まず、新しい手順の時と同様にターゲットタイプを指定しますが、この時にHTTPを選択します。
そうすると、以下のような画面になるため、ガイドにのっとって設定を行い、画面下部の作成を押します。
これで古い手順でのスケジュールの作成が完了しますが、違いは一目瞭然だったと思います。
新しい方法のメリットとデメリット
今回の新しい手順のメリットとデメリットを考えてみたいと思います。
メリット
シンプルな設定: 新しい方法は設定が簡素化されており、以前よりも迅速にスケジュールジョブを設定できます。

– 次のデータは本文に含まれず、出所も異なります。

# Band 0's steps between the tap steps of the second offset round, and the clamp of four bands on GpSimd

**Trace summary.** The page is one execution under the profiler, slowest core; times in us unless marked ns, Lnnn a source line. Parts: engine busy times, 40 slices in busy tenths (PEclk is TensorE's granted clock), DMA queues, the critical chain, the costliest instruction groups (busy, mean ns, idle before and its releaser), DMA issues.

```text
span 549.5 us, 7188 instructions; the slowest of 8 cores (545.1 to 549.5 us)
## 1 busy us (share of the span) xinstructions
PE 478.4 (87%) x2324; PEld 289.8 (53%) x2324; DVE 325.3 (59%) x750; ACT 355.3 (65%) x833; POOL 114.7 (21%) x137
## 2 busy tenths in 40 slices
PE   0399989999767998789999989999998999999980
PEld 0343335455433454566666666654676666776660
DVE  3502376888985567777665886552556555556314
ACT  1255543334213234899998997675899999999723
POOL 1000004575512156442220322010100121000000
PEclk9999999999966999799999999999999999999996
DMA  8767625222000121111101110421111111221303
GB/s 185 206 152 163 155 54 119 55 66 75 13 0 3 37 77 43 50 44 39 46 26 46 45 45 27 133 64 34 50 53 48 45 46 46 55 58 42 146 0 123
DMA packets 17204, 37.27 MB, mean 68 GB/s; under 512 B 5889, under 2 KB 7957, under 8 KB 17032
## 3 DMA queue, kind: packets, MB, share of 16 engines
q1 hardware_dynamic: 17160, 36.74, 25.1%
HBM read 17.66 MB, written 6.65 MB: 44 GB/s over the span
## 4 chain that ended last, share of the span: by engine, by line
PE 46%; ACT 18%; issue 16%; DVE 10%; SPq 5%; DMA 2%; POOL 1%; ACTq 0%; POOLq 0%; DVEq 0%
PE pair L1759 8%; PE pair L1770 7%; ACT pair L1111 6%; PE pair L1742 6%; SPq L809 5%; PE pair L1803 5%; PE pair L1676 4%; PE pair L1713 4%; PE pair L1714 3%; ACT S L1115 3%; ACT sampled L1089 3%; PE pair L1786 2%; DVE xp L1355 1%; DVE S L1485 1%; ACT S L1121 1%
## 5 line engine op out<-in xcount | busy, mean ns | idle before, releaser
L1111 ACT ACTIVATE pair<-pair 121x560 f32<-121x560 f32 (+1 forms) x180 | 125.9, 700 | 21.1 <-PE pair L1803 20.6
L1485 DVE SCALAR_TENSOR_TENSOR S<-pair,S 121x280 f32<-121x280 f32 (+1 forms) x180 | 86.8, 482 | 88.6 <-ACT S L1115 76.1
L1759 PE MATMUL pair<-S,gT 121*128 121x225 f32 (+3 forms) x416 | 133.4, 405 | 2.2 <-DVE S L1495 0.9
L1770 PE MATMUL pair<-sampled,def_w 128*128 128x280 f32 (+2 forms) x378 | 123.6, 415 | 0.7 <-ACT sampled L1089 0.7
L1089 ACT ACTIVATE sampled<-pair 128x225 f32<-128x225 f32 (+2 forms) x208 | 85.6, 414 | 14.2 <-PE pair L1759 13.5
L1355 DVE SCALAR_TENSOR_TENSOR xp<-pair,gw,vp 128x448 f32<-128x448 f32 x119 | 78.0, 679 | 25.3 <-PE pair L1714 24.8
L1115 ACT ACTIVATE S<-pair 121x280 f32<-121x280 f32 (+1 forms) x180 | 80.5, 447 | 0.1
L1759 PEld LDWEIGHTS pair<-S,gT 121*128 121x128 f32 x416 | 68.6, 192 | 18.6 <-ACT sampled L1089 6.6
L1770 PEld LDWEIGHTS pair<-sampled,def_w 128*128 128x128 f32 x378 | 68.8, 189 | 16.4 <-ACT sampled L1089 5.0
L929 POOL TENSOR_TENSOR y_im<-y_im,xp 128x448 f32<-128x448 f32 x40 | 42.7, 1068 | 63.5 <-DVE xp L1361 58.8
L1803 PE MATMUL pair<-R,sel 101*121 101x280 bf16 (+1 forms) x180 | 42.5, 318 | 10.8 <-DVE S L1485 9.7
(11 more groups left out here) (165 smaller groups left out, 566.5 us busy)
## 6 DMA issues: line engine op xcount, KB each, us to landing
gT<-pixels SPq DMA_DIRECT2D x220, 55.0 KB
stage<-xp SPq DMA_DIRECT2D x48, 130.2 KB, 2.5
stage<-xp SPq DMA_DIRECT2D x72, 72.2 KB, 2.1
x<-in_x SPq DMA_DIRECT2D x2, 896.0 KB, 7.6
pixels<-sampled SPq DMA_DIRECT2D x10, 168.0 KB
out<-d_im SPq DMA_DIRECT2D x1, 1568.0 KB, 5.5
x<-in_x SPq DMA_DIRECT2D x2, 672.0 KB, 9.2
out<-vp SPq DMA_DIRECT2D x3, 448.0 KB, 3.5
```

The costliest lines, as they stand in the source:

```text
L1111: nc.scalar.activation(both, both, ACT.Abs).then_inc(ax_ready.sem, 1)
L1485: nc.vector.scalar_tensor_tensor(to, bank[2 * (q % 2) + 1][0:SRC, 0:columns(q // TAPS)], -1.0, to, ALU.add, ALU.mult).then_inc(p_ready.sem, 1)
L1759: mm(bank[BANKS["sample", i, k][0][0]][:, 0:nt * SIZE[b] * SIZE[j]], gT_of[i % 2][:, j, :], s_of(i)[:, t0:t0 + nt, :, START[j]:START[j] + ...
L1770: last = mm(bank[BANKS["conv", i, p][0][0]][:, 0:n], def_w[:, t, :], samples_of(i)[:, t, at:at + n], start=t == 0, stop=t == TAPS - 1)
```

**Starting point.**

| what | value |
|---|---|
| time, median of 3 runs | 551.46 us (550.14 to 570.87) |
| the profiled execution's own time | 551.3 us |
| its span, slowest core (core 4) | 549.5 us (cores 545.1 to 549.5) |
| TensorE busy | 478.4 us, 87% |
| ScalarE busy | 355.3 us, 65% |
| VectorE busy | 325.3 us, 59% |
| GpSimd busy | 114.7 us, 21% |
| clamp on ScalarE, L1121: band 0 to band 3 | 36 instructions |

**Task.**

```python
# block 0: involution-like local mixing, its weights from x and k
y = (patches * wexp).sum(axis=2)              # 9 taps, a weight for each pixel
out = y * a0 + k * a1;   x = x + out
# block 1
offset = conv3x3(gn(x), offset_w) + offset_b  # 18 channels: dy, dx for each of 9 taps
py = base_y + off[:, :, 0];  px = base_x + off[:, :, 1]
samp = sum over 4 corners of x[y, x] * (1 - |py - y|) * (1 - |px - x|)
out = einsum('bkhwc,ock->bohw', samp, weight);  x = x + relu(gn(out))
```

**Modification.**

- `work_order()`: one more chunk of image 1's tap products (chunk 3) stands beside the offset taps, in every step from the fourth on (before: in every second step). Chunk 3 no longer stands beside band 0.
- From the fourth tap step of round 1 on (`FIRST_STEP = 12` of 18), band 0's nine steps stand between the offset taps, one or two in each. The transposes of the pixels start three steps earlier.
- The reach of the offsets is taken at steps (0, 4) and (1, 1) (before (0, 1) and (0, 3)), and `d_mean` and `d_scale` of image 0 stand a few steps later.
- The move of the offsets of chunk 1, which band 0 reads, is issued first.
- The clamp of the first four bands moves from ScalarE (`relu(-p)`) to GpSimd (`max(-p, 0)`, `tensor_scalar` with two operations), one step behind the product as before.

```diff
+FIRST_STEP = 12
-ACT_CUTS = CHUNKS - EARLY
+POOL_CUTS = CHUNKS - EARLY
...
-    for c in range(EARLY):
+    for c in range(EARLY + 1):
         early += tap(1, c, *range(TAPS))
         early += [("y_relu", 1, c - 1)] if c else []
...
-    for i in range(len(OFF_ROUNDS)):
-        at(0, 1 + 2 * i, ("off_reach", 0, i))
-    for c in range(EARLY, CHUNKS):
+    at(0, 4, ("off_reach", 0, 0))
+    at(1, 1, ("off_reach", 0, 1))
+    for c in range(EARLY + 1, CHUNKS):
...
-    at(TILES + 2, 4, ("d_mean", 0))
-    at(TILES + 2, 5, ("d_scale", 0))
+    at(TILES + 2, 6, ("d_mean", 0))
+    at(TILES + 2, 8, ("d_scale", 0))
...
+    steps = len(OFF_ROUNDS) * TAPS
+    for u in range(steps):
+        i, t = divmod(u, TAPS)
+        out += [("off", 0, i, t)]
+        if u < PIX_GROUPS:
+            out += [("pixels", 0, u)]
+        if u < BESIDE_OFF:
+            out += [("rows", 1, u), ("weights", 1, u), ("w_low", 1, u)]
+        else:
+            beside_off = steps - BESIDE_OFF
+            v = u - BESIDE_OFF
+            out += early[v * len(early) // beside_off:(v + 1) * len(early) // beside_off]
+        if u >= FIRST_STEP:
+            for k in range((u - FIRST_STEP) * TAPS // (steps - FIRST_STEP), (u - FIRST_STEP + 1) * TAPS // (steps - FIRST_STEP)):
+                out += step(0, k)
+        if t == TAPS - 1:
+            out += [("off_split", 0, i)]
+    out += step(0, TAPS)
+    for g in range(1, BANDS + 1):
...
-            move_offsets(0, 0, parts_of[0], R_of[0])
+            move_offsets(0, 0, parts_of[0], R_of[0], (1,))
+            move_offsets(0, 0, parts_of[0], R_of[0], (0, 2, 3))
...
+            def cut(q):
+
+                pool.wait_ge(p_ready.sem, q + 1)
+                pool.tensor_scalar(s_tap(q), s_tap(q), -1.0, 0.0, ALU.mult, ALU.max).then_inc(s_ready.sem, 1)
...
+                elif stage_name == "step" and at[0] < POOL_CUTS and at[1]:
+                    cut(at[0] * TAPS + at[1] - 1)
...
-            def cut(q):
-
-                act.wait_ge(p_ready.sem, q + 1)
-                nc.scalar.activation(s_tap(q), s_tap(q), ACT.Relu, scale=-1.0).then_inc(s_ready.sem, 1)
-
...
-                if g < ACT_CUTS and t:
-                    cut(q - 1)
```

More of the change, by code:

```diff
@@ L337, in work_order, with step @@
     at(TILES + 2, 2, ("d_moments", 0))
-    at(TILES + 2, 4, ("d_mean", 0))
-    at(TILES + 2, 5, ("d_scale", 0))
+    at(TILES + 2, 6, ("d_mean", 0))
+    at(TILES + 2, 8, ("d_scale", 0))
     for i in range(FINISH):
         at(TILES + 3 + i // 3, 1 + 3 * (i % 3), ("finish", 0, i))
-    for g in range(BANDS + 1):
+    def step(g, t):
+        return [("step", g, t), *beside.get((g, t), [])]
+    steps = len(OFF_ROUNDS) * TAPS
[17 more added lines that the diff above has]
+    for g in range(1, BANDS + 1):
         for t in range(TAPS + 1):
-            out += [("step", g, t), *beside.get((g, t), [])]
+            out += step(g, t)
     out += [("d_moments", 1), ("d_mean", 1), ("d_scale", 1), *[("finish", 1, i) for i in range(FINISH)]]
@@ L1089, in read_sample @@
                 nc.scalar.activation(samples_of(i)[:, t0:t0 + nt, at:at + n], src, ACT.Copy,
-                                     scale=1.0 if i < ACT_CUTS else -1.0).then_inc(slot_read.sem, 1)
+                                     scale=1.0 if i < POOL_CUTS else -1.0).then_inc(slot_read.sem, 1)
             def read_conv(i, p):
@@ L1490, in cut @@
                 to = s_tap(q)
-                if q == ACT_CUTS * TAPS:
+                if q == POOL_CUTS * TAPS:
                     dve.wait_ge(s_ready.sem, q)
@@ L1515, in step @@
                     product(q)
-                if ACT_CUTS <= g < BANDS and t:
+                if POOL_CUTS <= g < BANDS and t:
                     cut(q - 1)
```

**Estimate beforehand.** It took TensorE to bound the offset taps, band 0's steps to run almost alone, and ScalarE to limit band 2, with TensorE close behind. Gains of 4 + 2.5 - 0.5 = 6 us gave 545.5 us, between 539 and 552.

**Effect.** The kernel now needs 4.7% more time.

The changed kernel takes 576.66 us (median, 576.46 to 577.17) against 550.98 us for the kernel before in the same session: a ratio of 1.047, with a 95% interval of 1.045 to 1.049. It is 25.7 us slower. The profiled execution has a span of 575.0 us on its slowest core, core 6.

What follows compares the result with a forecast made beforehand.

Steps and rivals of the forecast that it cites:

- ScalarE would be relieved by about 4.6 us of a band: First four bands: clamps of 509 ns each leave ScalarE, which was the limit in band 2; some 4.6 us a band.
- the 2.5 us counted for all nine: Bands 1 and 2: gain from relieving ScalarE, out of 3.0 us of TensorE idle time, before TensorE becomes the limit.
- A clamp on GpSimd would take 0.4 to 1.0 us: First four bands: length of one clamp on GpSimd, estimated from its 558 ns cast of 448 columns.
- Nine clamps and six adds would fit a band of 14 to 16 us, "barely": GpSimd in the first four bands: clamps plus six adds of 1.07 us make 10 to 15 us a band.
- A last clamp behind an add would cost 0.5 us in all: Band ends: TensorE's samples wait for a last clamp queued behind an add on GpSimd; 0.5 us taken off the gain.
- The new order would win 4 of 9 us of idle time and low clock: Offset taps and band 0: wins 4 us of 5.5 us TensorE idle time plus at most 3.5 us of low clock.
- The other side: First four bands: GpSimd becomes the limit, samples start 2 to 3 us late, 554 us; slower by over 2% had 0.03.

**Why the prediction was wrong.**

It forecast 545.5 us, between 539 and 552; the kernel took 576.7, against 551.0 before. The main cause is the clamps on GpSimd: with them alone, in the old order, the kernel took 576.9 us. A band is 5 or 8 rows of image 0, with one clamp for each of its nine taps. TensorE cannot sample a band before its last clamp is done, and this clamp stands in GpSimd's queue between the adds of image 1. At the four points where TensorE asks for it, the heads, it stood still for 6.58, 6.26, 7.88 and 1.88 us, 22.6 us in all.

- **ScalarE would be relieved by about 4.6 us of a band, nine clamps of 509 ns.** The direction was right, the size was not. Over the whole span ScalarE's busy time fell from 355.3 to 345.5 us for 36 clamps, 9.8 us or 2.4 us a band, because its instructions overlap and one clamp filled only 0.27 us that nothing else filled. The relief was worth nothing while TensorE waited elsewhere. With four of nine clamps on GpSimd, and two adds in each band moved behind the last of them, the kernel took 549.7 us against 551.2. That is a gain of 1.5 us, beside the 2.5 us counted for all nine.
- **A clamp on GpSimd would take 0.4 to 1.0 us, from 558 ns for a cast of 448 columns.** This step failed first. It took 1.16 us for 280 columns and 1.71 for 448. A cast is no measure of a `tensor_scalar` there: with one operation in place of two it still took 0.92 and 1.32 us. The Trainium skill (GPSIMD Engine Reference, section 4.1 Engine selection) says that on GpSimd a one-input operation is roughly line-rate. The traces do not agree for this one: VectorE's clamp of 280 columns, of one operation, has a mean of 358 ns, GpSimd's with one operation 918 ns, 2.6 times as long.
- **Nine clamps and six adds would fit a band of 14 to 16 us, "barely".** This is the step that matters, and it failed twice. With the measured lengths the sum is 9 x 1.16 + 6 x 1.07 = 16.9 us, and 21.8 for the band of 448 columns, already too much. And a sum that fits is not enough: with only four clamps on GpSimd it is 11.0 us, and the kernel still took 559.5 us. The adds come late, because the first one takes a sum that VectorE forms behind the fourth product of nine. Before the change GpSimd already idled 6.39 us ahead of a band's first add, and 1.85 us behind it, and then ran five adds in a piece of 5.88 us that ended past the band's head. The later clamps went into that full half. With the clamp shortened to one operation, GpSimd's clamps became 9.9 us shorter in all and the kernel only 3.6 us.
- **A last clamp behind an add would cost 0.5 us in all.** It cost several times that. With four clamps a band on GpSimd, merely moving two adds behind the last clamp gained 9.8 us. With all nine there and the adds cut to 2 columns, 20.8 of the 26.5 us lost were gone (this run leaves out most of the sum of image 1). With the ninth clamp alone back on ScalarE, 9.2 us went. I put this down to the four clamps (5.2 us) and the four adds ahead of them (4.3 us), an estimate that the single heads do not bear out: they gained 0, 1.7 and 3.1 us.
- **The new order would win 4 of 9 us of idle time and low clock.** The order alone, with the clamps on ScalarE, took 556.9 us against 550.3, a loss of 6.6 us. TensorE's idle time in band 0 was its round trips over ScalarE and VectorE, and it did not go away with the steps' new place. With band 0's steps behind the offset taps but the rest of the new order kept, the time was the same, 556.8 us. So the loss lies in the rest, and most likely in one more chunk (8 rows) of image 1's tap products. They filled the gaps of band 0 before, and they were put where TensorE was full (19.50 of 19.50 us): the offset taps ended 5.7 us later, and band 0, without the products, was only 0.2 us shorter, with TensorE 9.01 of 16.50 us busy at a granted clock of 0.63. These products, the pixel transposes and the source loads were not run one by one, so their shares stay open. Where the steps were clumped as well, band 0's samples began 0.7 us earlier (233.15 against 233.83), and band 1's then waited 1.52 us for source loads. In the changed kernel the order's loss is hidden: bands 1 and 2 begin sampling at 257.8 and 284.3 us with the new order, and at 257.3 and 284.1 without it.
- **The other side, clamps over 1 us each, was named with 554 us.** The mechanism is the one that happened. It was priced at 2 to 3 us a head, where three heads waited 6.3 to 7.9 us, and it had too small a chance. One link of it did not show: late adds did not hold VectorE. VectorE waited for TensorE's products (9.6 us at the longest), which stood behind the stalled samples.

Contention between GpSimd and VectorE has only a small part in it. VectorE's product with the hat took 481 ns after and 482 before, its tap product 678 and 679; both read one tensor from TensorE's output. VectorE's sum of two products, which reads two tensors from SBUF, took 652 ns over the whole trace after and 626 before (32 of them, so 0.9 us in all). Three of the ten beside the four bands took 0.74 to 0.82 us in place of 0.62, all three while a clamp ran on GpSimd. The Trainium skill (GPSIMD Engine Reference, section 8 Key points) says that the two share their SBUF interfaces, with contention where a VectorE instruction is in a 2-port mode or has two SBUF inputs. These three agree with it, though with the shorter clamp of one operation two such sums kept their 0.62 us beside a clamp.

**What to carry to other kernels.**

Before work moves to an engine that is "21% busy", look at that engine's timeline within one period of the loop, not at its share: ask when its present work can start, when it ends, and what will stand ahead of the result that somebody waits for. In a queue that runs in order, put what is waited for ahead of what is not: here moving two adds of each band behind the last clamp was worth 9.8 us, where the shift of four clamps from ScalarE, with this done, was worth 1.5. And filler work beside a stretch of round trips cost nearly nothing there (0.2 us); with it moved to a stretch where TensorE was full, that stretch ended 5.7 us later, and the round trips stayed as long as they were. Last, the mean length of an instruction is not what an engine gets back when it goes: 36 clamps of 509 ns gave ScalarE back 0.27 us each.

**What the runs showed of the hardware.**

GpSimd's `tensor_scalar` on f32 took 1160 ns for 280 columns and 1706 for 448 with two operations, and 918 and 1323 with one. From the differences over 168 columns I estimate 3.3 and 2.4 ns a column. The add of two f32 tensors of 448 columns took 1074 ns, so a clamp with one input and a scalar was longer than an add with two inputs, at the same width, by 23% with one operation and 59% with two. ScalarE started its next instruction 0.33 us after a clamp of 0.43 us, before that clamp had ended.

これは時間を節約したい開発者にとって大きな利点です。
Workflowsのログレベルの設定が可能: 今回は設定していませんが、Cloud Scheduler側からWorkflowsのログレベルを指定できるようになっているため、柔軟な設定を行うことが可能になります。
統合の向上: Workflowsとの更なる統合により、スケジュールしたジョブとワークフローの連携がより密接になり、フリクションレスな体験が得られます。
デメリット
ドキュメントの不足: 今回利用した公式ドキュメントのガイドはまだ古いスケジュールの作成方法しか載っていません(2024年2月)。十分なドキュメントやベストプラクティスが提供されていないため、初期の導入を難しくする要因となり得ます。
移行の手間: 既存のスケジュールジョブを新しい形式に移行する必要はありませんが、新規で新しいジョブを作成する際の手順書などの見直しが発生する可能性があります。これは一時的に作業負荷を増加させるかもしれません。
おわりに
今回の記事では、Cloud SchedulerからWorkflowsを呼び出す際の新しい設定方法を紹介しました。この方法を使用することで、より簡単にCloud SchedulerからWorkflowsを呼び出すことができるようになります。
皆さんが新しいCloud SchedulerとWorkflowsの呼び出しの設定方法を採用する際に、この記事が一助となれば幸いです。次なるアップデートでまたお会いしましょう!